Segment Open
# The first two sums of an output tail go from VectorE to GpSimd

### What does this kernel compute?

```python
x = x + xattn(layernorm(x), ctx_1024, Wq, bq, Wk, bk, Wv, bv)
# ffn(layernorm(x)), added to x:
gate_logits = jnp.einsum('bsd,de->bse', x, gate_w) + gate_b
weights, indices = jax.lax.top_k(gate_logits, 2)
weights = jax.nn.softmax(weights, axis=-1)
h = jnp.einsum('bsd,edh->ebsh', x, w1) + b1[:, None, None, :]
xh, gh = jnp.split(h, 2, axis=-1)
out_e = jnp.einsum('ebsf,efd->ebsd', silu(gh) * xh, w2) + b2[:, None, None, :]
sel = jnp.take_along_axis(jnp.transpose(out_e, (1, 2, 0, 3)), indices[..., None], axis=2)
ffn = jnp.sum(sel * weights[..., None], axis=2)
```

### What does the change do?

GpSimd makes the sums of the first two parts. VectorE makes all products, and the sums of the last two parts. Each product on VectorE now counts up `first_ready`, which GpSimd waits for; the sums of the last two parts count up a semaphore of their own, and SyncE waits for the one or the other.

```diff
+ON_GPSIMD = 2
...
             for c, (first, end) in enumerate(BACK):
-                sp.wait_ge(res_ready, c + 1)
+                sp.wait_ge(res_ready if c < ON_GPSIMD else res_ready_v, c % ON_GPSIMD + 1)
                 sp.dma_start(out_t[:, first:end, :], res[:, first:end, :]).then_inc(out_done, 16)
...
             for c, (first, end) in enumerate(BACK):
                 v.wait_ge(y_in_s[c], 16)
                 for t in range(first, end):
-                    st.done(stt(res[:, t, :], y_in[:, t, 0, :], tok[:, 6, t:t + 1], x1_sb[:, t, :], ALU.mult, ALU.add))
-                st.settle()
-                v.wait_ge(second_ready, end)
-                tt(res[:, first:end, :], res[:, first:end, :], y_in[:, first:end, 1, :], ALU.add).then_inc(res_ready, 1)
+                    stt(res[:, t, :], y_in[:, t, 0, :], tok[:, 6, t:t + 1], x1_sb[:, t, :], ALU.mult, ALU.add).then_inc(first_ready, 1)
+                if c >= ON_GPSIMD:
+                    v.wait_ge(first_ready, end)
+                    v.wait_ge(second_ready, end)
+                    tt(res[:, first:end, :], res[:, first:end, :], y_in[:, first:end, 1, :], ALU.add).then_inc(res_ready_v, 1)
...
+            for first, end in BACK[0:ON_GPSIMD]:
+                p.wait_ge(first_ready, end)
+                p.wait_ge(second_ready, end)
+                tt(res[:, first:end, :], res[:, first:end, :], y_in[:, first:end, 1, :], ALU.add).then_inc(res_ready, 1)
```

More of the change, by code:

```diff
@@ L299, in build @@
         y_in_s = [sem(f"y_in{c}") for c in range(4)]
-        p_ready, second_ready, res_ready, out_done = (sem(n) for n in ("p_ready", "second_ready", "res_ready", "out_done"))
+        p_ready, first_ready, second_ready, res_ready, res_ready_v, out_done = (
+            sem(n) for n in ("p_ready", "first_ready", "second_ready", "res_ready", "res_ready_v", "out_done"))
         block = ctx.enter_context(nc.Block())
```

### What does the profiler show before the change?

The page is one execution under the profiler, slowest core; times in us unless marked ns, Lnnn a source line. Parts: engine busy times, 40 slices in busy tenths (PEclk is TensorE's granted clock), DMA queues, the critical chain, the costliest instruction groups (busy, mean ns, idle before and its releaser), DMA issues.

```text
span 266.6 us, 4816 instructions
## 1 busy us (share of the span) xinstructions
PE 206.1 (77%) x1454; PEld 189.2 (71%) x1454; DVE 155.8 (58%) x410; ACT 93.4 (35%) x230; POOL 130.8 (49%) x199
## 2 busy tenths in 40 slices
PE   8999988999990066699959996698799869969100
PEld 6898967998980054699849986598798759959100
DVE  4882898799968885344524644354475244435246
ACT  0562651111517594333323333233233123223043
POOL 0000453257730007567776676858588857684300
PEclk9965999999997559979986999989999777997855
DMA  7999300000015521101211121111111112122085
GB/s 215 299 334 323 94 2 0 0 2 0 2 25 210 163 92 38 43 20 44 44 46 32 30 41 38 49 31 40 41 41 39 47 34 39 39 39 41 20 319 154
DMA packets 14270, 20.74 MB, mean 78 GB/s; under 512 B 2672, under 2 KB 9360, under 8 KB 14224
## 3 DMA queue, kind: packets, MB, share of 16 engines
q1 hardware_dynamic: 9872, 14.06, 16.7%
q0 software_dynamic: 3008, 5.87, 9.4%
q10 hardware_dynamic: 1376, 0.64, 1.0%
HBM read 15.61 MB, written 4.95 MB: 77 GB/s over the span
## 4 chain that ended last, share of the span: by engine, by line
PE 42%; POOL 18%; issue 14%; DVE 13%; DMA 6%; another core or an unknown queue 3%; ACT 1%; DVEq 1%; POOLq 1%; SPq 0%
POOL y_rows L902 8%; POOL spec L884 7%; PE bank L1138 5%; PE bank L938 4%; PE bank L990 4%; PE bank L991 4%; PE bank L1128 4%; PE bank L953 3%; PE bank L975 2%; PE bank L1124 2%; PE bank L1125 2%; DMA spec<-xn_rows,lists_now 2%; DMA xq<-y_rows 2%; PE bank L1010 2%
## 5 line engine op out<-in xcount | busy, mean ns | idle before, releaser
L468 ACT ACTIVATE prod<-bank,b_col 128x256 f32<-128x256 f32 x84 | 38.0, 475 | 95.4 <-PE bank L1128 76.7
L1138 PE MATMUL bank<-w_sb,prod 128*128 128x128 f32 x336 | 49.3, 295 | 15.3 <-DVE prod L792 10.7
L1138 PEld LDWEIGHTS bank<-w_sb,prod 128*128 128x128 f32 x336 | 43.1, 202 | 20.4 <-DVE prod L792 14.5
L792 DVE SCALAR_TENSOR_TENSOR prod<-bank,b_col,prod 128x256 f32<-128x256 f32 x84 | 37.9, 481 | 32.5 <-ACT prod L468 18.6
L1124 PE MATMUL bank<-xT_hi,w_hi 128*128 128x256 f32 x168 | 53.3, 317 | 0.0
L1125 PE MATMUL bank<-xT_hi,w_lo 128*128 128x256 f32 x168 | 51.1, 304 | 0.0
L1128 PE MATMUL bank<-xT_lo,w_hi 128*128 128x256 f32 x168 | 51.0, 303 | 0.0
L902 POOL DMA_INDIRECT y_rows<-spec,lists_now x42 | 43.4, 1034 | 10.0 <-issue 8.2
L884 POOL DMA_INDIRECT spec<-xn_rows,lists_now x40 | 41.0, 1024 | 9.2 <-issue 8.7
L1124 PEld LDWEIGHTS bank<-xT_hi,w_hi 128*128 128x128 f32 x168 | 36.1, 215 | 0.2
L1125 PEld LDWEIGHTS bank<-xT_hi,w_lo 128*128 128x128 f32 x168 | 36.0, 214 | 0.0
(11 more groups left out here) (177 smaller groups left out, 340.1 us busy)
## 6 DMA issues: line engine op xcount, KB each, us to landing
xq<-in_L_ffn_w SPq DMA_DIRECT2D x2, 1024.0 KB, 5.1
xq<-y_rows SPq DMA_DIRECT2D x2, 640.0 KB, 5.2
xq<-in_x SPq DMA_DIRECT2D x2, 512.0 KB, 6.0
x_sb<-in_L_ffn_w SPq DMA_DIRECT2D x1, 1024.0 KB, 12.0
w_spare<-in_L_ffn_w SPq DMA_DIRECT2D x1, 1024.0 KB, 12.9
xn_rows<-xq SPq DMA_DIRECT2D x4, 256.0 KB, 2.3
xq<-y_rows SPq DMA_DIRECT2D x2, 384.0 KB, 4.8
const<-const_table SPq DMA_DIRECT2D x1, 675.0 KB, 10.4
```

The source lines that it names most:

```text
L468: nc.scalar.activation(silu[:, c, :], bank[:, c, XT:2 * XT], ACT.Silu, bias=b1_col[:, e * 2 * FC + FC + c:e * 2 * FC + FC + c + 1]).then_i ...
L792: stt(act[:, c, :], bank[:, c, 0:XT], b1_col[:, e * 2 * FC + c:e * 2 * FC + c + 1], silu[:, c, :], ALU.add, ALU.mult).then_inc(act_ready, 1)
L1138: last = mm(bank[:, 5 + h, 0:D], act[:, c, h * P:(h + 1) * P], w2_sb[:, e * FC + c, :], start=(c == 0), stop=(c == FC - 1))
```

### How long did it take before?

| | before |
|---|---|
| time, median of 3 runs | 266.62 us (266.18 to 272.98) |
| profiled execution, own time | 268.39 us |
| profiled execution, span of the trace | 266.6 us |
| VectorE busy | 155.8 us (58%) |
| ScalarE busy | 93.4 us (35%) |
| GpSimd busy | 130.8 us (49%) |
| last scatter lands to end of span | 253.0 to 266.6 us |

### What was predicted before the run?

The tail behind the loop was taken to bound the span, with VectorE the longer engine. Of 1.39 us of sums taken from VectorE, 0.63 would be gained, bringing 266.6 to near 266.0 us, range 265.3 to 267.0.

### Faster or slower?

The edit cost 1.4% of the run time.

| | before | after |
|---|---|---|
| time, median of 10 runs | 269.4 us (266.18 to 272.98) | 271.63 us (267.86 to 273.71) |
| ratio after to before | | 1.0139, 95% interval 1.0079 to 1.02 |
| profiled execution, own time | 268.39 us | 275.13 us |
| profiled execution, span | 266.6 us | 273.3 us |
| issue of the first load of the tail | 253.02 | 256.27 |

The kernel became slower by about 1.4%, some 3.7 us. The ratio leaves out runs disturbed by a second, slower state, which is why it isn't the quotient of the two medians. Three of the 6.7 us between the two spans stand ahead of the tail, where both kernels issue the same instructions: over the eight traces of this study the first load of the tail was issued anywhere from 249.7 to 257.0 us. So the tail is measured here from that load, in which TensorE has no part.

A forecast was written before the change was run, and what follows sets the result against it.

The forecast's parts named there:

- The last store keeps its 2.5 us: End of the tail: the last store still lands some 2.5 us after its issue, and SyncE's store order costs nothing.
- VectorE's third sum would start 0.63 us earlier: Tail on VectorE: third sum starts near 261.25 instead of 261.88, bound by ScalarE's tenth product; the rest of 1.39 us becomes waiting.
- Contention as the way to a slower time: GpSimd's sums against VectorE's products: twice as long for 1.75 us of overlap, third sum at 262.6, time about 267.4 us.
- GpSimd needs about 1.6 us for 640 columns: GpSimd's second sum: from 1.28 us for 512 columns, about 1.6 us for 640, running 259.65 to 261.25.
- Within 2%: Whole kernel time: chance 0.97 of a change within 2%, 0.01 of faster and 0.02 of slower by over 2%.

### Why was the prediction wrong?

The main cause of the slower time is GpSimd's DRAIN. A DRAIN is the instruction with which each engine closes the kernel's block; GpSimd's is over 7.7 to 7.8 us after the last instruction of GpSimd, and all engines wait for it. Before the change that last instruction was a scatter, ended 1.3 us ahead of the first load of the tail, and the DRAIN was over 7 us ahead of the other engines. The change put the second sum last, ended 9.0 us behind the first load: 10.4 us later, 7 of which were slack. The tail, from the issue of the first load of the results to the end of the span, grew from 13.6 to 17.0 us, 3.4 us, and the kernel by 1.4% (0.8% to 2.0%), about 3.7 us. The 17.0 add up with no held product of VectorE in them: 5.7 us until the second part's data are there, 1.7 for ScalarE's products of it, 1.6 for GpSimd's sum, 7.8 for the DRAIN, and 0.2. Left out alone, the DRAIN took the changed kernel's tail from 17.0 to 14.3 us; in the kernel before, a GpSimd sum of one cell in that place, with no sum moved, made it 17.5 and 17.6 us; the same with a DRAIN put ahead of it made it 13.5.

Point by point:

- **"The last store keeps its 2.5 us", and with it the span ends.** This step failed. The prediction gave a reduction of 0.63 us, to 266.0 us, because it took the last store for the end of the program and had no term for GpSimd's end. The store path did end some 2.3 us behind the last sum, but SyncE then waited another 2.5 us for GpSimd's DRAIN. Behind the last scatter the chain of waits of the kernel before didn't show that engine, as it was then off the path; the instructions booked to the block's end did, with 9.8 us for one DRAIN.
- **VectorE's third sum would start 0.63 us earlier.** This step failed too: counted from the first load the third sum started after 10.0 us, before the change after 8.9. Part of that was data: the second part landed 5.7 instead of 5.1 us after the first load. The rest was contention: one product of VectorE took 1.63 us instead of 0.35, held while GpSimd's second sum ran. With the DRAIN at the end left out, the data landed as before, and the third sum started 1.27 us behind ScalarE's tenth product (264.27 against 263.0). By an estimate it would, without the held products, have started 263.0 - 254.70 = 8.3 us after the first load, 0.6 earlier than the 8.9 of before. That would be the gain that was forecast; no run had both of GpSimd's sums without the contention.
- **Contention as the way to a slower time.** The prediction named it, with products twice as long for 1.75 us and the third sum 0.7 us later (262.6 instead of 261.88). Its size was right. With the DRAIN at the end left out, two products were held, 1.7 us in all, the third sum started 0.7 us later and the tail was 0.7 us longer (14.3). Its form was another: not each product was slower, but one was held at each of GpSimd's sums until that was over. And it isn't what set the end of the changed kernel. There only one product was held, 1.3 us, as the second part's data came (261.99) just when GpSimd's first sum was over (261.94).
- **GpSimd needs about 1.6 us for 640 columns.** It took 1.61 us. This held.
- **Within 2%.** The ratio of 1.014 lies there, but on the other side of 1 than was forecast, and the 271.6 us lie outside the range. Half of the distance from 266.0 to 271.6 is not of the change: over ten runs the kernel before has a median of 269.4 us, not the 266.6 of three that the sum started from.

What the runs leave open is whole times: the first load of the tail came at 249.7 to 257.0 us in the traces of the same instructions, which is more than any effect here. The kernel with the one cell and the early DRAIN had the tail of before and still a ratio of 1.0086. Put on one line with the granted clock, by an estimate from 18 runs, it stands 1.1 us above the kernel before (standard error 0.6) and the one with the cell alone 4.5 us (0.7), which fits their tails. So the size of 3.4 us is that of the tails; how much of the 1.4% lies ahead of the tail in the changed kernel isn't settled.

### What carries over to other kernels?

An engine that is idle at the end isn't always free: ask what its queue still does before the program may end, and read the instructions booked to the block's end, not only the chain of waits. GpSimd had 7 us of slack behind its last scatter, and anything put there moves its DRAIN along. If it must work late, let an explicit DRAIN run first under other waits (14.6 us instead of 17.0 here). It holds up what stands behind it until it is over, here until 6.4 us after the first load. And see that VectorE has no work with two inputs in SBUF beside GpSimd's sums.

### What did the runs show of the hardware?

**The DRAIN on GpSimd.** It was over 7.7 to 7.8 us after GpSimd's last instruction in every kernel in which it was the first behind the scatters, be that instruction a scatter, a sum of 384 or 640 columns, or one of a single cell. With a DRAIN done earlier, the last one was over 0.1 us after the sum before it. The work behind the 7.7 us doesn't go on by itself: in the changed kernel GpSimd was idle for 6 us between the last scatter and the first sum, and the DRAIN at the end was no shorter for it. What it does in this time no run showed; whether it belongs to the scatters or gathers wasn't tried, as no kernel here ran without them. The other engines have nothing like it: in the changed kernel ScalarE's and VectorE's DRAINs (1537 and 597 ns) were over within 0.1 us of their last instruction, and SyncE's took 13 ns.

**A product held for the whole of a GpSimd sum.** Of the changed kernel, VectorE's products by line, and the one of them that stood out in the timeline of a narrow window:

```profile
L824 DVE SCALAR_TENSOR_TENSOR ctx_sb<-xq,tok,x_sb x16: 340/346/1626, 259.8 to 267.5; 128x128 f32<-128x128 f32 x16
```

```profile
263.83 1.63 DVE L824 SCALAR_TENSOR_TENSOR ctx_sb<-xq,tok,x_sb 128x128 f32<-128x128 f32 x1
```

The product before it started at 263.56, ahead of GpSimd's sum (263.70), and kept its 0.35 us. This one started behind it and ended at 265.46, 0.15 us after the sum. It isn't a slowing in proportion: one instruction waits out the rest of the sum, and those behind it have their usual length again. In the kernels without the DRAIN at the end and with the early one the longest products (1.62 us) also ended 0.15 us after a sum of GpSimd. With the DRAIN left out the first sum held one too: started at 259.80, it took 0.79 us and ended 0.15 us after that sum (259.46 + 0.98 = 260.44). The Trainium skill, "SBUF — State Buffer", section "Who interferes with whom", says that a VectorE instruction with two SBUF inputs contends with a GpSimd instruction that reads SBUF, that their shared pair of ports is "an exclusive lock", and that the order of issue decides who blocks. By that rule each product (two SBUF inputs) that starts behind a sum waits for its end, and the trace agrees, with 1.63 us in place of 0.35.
Segment Closed
▸ EXERCISE INSTRUCTIONS: The required output is the exact run of lines from the one with "product held for" through the final line of the entries.

▸ YOUR RESPONSE:
**A product held for the whole of a GpSimd sum.** Of the changed kernel, VectorE's products by line, and the one of them that stood out in the timeline of a narrow window:

```profile
L824 DVE SCALAR_TENSOR_TENSOR ctx_sb<-xq,tok,x_sb x16: 340/346/1626, 259.8 to 267.5; 128x128 f32<-128x128 f32 x16
```

```profile
263.83 1.63 DVE L824 SCALAR_TENSOR_TENSOR ctx_sb<-xq,tok,x_sb 128x128 f32<-128x128 f32 x1
```

The product before it started at 263.56, ahead of GpSimd's sum (263.70), and kept its 0.35 us. This one started behind it and ended at 265.46, 0.15 us after the sum. It isn't a slowing in proportion: one instruction waits out the rest of the sum, and those behind it have their usual length again. In the kernels without the DRAIN at the end and with the early one the longest products (1.62 us) also ended 0.15 us after a sum of GpSimd. With the DRAIN left out the first sum held one too: started at 259.80, it took 0.79 us and ended 0.15 us after that sum (259.46 + 0.98 = 260.44). The Trainium skill, "SBUF — State Buffer", section "Who interferes with whom", says that a VectorE instruction with two SBUF inputs contends with a GpSimd instruction that reads SBUF, that their shared pair of ports is "an exclusive lock", and that the order of issue decides who blocks. By that rule each product (two SBUF inputs) that starts behind a sum waits for its end, and the trace agrees, with 1.63 us in place of 0.35.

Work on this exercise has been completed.